Common mass spectrometry and statistical tools.

Installation

install.packages('MSbox')

Usage

## 1. Mass Spectrometry Widgets

1. Check element isotopes

examples:

E_iso('C') # element symbol, case insensitive
E_iso('Carbon') # element full name, case insensitive
E_iso('carBon') # element full name, case insensitive

2. Get extra molecular information based on compound name

If the queried information is not found for a compounds, it will assign “unknown” to that compound information:

describe('malic acid') # get formula by default
describe(c('malic acid', 'citric acid', 'tartaric acid'), representation = "smiles") # get smiles

3. Calculate monoisitopic mass

It accepts two types of inputs:

  1. Standards elemental composition, for instance, C7H6O, C7H6Na. Here each element is distinguished by Capital letters, i.e., sodium should be written as Na, not NA, na or nA here. Since there is only one sodium in the formula C7H7Na, you don’t have to write 1 after Na.

  2. User friendly elemental composition, for instance,c7H6O1, C7H6NA1. Here each element is distinguished by the number of the element, therefore, i.e, sodium can be written as Na, NA or na. But the number the sodium element should be clearlly stated in the formula even if there is only one sodium.

example for Standards elemental composition:

mass("C7H6O", caseSensitive = T)
mass(c("C7H6O", "C7H6Na"), caseSensitive = T) # vector input

example for User friendly elemental composition:

mass("c7h6O1")
mass(c("c7h6o1", "C7H6NA1")) # vector input

4. Calculate theoretical m/z value

It accepts two types of inputs:

  1. Standards elemental composition, for instance, C7H6O, C7H6Na. Here each element is distinguished by Capital letters, i.e., sodium should be written as Na, not NA, na or nA here. Since there is only one sodium in the formula C7H7Na, you don’t have to write 1 after Na.

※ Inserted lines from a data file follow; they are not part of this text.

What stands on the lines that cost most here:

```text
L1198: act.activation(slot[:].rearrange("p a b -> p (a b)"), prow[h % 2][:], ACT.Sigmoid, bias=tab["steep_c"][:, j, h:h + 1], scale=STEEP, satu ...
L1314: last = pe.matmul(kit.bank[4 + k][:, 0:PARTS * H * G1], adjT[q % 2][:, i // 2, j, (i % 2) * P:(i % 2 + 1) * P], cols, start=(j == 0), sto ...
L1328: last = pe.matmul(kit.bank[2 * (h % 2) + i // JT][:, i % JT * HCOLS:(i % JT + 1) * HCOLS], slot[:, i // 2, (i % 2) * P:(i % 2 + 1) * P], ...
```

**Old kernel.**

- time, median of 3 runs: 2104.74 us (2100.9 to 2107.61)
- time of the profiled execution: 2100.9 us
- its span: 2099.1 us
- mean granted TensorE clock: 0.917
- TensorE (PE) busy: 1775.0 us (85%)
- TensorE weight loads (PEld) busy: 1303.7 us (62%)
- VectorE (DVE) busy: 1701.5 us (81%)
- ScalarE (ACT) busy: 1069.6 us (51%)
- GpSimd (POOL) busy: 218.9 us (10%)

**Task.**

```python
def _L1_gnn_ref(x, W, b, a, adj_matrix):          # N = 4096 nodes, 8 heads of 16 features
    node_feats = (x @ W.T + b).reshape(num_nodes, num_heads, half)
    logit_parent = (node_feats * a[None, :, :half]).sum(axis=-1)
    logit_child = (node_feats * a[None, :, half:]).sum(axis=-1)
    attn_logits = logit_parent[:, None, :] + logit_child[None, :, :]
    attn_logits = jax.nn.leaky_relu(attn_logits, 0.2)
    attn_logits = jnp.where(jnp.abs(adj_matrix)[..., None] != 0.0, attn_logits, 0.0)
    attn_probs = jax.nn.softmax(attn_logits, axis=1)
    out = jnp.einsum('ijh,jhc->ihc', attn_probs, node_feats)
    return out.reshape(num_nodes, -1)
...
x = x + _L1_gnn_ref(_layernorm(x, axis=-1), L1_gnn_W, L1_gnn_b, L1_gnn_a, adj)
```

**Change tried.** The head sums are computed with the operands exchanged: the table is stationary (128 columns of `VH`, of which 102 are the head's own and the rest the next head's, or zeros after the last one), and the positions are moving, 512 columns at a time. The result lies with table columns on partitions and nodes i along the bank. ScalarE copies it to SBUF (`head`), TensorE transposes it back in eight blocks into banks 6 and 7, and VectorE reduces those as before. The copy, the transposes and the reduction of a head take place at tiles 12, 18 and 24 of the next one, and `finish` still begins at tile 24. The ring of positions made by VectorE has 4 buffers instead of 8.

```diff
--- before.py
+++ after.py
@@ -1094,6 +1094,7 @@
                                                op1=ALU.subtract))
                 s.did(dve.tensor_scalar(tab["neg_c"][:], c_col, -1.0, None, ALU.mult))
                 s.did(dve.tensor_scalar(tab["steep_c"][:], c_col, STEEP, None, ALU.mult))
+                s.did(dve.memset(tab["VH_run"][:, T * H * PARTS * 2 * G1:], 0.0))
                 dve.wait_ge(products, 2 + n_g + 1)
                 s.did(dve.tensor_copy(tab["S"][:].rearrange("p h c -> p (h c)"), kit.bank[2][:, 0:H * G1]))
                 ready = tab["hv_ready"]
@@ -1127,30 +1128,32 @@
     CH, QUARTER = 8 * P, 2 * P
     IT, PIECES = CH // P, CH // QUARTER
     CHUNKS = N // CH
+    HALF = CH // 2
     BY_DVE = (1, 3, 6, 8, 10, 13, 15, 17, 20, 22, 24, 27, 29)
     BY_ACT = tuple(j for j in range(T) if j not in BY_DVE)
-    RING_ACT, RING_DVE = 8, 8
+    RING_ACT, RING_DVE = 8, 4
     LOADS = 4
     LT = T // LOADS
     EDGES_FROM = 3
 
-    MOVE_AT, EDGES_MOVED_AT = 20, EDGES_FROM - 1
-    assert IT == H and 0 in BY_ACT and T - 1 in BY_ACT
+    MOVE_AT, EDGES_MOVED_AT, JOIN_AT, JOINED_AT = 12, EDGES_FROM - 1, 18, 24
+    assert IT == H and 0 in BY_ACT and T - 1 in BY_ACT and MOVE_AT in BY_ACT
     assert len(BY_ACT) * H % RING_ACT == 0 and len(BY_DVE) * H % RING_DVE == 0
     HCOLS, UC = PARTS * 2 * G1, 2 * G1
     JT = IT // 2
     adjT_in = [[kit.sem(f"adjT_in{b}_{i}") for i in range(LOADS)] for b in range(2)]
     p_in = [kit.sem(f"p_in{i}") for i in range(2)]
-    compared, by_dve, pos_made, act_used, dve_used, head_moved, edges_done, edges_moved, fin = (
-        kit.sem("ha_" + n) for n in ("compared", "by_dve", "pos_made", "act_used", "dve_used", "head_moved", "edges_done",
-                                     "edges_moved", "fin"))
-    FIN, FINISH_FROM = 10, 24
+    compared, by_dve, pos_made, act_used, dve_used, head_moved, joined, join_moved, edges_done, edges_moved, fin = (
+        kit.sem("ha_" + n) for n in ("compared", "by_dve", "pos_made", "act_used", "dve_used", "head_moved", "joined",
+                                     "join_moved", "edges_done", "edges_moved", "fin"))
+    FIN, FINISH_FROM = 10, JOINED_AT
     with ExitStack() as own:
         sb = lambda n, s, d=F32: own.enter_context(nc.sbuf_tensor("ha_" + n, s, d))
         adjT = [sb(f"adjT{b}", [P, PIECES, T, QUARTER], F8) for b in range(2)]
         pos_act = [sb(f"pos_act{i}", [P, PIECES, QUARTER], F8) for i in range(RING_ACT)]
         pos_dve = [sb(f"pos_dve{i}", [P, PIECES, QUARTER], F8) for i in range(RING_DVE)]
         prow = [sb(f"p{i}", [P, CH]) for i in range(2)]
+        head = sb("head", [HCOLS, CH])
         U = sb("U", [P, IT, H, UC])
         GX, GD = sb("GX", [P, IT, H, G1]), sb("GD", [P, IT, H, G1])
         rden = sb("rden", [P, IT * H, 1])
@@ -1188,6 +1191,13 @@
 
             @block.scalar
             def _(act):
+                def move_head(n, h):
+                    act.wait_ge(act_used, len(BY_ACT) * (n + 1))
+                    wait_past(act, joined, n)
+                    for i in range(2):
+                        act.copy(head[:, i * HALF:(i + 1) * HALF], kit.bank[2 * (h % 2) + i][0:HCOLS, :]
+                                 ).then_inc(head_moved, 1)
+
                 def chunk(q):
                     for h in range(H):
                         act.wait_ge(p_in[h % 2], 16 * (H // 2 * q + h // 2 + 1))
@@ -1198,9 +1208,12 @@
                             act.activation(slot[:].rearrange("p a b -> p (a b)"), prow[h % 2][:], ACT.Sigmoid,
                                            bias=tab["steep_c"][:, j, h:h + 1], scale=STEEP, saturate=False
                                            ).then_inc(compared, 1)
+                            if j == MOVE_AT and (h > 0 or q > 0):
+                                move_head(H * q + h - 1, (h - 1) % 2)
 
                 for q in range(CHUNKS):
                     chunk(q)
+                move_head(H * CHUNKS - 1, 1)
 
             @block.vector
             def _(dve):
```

  2. User friendly elemental composition, for instance,c7H6O1, C7H6NA1. Here each element is distinguished by the number of the element, therefore, i.e, sodium can be written as Na, NA or na. But the number the sodium element should be clearlly stated in the formula even if there is only one sodium.

example for Standards elemental composition

mz("C7H7O", 1, caseSensitive = T) # [M+H]+, positive ion mode, charge z = 1
mz("C7H5O", -1, caseSensitive = T) # [M-H]-, negative ion mode, charge z = 1
mz(c("C7H6O", "C7H6Na"), 1, caseSensitive = T) # vector input

example for User friendly elemental composition:

mz("c7h7O1") # [M+H]+, positive ion mode, charge z = 1
mz("c7H5o", -1) # [M-H]-, negative ion mode, charge z = 1
mz(c("c7h6o1", "C7H6NA1"), 1) # vector input

5. Calculate the mass accuracy of measured m/z ppm

example:

ppm(155.03383, 155.03388) # standard way
ppm(155.03383, .03388) # lazy input when the integer parts of m and t are the same
ppm(155.03383, .03388, lazy = F) # lazy input disabled
ppm(155.03384, mz('C7H7O4', z = 1)) # with ion formula

6. Calculate isotope labelled molecular mass

example

Iso_mass(F = 'C7H6O4', iso = '[13]C2[2]H3') # Two 13C and three 2H are labled. Case insensitive.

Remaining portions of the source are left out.